GIVEN DATA »
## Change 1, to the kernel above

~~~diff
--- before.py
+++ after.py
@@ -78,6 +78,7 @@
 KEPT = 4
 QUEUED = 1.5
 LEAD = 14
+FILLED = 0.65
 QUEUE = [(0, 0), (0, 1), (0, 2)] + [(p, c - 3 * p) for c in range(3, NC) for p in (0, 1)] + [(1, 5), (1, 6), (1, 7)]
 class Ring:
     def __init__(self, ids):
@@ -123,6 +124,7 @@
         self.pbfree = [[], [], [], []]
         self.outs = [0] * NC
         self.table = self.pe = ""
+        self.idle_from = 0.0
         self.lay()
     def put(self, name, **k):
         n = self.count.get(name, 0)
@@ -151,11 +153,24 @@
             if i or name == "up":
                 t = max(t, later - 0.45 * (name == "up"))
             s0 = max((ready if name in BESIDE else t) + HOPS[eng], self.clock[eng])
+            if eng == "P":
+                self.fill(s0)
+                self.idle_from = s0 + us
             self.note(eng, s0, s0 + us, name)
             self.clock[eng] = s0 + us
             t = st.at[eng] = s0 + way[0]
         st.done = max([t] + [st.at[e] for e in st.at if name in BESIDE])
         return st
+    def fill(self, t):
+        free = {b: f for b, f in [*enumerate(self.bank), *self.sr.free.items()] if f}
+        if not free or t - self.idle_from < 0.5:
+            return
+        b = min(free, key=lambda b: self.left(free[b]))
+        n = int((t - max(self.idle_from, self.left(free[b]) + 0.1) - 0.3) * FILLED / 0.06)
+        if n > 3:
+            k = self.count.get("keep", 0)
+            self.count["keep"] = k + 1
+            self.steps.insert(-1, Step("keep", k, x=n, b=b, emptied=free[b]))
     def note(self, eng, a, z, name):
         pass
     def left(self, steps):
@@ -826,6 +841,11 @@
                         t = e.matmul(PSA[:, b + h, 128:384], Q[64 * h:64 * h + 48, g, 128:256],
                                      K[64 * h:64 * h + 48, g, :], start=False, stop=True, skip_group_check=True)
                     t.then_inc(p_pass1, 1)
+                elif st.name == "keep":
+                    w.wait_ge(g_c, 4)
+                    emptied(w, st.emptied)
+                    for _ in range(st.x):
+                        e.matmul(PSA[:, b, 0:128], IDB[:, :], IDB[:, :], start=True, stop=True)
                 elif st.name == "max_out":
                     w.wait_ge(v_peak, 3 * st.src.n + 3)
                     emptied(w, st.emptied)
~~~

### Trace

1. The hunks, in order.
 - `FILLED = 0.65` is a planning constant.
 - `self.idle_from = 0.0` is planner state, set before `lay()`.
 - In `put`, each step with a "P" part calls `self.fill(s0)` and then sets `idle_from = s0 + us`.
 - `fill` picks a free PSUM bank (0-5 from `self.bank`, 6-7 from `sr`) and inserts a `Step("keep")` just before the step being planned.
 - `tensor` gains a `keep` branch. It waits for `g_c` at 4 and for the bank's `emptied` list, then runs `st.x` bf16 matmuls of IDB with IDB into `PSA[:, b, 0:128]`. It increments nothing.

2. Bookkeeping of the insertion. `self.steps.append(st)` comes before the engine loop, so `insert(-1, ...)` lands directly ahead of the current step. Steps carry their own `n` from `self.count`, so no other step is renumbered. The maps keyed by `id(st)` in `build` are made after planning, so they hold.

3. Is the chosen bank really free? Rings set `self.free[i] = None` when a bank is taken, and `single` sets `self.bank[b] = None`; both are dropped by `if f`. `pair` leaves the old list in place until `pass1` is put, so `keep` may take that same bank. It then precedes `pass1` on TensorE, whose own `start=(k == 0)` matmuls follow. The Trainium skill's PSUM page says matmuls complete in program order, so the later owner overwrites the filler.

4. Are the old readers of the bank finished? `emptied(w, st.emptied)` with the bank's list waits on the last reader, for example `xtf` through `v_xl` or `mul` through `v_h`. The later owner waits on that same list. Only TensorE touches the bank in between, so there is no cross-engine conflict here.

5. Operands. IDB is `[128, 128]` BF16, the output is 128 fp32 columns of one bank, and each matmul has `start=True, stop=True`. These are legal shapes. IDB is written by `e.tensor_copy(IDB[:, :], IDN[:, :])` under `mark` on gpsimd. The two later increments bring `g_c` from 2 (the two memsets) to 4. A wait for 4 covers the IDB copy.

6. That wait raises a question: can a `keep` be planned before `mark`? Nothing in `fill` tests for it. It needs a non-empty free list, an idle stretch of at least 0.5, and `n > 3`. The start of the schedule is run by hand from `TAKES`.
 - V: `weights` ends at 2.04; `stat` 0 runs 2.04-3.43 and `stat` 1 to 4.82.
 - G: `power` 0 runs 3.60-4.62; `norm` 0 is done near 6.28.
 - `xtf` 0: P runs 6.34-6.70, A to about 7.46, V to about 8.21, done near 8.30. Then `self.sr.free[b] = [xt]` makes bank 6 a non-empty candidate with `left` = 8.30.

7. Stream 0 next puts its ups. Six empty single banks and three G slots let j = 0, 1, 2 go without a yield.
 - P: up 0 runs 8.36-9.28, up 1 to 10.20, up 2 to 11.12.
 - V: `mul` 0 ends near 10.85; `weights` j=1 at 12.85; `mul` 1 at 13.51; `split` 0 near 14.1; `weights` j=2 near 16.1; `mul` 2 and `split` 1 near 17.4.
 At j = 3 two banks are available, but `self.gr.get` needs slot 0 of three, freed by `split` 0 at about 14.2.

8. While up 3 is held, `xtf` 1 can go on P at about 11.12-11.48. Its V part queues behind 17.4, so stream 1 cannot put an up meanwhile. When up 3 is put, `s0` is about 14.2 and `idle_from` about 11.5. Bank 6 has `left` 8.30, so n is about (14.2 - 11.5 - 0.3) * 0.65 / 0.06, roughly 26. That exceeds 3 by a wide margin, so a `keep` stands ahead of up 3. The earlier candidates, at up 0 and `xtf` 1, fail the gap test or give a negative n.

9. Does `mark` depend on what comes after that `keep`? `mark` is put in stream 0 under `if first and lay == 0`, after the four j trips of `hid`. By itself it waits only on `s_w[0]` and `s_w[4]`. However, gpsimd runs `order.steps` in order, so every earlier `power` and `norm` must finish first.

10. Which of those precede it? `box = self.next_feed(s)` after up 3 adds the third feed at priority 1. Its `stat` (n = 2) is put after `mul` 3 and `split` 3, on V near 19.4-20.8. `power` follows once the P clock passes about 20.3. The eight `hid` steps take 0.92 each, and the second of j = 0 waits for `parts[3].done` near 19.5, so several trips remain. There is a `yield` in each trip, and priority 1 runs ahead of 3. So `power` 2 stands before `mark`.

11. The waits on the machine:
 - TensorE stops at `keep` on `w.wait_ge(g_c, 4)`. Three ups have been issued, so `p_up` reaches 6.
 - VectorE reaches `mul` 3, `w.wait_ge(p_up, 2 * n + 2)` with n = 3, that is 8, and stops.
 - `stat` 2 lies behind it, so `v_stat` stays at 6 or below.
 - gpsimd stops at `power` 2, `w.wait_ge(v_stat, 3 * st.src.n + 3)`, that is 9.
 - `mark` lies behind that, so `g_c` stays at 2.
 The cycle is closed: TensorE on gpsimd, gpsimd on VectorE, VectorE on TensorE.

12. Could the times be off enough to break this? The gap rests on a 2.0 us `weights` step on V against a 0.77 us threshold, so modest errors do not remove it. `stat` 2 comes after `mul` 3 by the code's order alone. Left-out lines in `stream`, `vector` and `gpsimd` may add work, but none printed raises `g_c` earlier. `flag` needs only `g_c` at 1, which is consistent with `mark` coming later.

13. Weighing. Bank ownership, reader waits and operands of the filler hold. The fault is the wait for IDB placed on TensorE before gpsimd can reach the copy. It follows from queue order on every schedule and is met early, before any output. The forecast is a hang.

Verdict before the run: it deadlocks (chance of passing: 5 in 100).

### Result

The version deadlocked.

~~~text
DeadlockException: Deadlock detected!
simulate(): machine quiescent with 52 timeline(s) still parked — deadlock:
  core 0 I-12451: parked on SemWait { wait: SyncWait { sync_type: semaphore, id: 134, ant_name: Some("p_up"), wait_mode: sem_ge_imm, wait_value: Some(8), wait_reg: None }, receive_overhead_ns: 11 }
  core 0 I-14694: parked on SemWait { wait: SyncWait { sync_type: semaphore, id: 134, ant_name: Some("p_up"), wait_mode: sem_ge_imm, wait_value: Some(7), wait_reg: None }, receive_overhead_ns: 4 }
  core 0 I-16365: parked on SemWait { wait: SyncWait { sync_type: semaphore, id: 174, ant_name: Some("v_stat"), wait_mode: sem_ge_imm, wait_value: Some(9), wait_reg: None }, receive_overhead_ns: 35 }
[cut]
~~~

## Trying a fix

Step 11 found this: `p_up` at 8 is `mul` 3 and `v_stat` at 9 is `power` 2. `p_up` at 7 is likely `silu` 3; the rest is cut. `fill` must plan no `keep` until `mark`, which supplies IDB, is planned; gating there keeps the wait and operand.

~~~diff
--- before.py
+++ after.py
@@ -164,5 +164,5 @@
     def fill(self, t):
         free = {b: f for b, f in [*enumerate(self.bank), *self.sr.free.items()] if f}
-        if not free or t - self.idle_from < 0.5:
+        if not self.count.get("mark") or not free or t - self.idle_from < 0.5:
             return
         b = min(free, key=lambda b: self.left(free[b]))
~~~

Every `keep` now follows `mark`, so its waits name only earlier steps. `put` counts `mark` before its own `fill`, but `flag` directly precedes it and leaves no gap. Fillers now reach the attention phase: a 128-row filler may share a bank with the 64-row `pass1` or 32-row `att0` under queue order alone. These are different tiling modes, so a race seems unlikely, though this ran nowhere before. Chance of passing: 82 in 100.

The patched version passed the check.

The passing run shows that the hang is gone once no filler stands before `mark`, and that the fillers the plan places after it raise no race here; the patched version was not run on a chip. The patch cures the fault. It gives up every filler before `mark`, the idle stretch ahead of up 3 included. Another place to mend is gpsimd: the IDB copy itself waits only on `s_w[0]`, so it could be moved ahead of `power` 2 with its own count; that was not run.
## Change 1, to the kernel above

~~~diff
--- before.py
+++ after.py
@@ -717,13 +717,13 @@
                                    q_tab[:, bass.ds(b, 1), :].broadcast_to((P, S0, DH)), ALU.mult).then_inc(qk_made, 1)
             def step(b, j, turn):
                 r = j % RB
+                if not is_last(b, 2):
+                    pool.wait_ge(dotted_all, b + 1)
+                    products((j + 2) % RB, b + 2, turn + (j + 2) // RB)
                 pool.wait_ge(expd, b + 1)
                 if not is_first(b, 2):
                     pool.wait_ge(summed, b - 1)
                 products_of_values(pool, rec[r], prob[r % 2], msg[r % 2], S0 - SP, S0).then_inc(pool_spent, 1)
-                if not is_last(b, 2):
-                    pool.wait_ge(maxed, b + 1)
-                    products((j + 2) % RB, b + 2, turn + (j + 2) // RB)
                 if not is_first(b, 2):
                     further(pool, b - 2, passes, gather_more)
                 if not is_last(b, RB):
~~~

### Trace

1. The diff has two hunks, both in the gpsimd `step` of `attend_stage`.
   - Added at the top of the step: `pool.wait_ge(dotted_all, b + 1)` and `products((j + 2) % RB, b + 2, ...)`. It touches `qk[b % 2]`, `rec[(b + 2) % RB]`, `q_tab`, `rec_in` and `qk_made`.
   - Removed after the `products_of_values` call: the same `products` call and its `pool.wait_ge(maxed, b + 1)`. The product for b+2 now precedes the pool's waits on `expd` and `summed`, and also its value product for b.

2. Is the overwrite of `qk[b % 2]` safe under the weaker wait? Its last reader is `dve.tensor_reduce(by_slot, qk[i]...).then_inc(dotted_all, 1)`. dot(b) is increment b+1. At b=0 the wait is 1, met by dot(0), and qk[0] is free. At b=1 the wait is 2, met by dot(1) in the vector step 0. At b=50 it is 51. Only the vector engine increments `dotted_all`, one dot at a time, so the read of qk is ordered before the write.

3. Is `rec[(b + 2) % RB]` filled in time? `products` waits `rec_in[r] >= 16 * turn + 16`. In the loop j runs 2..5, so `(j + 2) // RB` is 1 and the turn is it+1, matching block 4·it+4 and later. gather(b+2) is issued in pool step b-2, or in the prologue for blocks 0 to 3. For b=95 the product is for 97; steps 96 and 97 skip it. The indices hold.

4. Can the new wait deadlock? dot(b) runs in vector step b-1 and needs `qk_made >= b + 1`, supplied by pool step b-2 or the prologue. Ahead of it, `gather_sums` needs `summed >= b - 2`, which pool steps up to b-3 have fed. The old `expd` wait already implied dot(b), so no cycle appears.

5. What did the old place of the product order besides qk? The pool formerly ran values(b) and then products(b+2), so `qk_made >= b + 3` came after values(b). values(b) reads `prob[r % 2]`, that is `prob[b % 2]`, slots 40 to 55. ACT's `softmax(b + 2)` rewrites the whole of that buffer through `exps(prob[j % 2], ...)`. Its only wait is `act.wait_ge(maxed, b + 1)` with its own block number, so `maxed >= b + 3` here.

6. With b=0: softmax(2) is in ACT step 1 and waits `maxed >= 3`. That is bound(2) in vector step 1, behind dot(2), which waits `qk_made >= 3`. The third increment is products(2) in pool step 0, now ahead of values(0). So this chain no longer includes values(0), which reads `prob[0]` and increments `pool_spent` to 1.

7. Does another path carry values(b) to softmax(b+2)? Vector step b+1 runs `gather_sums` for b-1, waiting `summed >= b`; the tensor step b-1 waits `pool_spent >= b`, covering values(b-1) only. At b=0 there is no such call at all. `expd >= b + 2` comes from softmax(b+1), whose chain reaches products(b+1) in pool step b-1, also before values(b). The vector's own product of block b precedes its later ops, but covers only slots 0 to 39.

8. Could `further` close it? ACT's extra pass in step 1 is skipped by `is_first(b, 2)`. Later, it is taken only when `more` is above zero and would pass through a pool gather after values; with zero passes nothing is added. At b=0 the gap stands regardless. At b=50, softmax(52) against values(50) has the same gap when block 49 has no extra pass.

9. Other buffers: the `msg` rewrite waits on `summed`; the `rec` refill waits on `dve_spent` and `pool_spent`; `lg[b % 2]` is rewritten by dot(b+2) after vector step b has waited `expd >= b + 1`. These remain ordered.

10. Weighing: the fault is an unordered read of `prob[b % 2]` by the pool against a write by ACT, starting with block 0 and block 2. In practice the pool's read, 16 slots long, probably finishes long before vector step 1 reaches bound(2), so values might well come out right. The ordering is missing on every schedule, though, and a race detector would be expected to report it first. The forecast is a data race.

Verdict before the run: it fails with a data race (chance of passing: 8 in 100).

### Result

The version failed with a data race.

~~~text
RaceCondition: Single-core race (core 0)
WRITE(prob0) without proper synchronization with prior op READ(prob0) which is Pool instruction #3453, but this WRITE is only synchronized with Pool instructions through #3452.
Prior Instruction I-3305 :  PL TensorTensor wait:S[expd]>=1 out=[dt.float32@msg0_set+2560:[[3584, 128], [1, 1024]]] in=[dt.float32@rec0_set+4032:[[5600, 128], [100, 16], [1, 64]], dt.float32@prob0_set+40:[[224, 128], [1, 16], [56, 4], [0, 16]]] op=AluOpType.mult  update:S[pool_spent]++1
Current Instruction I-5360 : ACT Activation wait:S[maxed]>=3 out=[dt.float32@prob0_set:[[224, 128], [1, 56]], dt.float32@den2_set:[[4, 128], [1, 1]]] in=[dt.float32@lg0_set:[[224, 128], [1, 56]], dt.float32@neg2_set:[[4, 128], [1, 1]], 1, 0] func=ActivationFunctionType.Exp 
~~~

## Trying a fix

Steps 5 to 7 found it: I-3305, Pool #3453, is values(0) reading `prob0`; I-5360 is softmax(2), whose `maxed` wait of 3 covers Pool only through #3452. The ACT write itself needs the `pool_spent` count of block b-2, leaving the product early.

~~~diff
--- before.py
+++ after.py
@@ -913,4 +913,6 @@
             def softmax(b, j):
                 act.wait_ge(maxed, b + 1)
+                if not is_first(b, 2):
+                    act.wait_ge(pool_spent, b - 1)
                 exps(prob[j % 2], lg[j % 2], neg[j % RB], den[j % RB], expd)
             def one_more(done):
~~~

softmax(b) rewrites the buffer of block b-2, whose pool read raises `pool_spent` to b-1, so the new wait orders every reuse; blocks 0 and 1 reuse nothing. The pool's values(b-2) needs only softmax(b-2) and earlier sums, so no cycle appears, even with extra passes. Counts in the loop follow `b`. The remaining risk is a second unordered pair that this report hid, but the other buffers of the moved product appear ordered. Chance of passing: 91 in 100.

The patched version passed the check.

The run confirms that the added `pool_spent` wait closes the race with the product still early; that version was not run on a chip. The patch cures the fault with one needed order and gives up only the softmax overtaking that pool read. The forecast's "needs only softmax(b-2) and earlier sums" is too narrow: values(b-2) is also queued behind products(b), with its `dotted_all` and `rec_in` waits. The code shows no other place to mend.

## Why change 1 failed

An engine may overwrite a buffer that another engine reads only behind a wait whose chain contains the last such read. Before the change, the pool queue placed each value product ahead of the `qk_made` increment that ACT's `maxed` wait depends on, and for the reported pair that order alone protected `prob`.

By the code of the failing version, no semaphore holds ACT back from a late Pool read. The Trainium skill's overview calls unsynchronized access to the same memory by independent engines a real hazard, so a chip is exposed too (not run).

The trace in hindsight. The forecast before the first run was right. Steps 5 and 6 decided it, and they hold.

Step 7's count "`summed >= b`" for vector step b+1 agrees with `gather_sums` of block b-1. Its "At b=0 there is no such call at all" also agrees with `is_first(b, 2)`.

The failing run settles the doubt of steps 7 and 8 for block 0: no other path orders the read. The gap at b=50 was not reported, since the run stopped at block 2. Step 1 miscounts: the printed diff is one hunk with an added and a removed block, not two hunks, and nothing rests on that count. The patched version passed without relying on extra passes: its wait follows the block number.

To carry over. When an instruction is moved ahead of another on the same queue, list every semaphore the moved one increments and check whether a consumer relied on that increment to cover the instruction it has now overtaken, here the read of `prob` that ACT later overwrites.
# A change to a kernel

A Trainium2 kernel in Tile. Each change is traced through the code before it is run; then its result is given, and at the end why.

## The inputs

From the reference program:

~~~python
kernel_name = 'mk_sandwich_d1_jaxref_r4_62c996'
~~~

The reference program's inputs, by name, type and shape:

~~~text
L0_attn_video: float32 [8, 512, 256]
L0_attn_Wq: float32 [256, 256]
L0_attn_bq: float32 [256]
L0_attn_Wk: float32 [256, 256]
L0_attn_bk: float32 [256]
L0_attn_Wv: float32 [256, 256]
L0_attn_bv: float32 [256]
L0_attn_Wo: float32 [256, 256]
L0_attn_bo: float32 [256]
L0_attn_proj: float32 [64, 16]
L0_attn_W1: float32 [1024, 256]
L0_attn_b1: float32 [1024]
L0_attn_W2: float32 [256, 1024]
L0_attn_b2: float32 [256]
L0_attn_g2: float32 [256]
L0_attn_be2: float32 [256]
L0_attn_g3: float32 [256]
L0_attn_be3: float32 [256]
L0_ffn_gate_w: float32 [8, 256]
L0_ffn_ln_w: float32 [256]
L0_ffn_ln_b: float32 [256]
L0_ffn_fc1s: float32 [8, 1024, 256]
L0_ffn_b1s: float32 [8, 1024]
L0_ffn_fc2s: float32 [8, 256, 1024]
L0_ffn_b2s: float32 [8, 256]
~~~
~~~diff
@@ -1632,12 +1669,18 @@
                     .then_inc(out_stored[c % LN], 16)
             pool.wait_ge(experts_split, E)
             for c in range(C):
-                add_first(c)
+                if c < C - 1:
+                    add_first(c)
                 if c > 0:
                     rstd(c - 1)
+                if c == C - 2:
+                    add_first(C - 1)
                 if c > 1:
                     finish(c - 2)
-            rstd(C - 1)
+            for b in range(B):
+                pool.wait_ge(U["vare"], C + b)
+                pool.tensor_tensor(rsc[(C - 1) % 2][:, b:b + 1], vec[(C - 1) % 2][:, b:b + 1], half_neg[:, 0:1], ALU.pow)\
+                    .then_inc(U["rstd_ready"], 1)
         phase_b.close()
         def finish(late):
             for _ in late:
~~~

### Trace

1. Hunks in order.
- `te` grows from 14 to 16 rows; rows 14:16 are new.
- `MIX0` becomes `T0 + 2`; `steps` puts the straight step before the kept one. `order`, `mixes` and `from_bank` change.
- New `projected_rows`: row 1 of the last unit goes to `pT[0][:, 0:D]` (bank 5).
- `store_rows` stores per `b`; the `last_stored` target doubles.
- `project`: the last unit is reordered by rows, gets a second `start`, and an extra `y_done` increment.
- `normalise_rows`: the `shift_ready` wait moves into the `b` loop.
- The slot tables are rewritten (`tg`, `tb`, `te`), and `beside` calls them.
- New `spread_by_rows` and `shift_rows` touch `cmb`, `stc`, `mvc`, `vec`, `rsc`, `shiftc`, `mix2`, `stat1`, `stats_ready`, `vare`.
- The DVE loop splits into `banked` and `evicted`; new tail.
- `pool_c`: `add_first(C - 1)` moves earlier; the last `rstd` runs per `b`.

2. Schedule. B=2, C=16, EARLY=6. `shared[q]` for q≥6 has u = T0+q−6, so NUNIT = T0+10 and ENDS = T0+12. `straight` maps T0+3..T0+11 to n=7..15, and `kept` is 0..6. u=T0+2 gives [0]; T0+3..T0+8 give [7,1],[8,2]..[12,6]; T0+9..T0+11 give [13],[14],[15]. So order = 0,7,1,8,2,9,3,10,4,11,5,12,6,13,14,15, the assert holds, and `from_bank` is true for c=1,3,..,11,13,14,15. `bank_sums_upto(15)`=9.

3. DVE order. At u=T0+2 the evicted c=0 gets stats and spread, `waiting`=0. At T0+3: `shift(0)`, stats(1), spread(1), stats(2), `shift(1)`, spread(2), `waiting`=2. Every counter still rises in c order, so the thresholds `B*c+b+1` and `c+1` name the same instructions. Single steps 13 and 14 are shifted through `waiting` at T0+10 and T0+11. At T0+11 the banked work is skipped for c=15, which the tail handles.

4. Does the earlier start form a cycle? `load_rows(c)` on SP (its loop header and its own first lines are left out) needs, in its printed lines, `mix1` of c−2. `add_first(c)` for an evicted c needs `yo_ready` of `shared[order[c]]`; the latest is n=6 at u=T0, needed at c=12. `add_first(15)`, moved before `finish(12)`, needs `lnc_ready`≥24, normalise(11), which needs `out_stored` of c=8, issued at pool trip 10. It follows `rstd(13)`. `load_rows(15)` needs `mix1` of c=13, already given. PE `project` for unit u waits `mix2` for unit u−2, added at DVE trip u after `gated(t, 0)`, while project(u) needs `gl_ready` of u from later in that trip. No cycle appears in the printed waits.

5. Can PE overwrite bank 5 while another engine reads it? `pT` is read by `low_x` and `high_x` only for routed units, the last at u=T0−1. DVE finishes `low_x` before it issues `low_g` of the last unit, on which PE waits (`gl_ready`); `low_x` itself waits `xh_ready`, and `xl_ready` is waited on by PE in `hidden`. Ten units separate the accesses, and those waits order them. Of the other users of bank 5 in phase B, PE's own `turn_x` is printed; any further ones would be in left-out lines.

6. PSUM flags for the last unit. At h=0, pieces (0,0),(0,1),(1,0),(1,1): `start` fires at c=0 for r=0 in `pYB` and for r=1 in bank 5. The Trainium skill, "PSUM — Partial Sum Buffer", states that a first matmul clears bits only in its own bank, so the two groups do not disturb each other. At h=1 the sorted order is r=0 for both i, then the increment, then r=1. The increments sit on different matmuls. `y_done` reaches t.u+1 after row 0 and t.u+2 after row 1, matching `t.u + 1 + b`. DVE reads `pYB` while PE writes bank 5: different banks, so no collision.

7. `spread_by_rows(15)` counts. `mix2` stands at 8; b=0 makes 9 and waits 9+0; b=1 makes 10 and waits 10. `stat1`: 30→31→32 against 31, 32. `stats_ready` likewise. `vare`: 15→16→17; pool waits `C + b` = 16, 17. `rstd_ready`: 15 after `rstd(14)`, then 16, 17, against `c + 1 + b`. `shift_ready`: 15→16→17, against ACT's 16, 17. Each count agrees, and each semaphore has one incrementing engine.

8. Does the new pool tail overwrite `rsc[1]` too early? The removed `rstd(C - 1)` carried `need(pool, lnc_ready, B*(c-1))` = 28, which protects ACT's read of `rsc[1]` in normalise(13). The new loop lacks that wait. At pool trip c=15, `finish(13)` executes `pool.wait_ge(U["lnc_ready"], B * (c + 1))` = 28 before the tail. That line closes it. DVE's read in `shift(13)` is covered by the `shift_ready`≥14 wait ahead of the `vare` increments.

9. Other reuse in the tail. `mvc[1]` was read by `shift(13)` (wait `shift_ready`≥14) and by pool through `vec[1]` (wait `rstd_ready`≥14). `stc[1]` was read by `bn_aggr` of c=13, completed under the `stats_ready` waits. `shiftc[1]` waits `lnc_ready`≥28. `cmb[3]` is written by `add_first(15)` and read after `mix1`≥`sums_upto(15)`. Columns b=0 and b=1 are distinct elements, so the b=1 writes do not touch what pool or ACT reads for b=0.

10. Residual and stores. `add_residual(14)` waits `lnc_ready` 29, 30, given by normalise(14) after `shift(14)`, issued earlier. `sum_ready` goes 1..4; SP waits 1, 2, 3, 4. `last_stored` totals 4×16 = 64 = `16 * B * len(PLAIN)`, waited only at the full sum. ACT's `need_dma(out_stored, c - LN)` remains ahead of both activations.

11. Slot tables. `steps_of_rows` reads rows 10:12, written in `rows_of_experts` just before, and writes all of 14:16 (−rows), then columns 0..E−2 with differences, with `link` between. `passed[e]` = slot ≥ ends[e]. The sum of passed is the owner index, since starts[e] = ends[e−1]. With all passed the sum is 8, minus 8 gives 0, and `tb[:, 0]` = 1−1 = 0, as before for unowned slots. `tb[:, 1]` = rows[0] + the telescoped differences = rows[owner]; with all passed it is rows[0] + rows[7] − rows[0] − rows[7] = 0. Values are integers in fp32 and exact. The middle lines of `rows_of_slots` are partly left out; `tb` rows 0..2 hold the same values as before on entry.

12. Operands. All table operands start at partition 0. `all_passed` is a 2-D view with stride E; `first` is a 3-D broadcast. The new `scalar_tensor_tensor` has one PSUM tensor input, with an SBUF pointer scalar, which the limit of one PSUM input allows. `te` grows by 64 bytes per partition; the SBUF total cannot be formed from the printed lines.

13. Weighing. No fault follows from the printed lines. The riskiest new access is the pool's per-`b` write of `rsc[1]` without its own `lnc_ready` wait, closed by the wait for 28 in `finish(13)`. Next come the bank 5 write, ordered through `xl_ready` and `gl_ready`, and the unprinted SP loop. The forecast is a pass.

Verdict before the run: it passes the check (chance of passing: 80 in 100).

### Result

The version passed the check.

WORK INSTRUCTIONS »
Read the listing line by line, and copy each line in which the word "them" is found.

TASK SOLUTION »
- The slot tables are rewritten (`tg`, `tb`, `te`), and `beside` calls them.
5. Can PE overwrite bank 5 while another engine reads it? `pT` is read by `low_x` and `high_x` only for routed units, the last at u=T0−1. DVE finishes `low_x` before it issues `low_g` of the last unit, on which PE waits (`gl_ready`); `low_x` itself waits `xh_ready`, and `xl_ready` is waited on by PE in `hidden`. Ten units separate the accesses, and those waits order them. Of the other users of bank 5 in phase B, PE's own `turn_x` is printed; any further ones would be in left-out lines.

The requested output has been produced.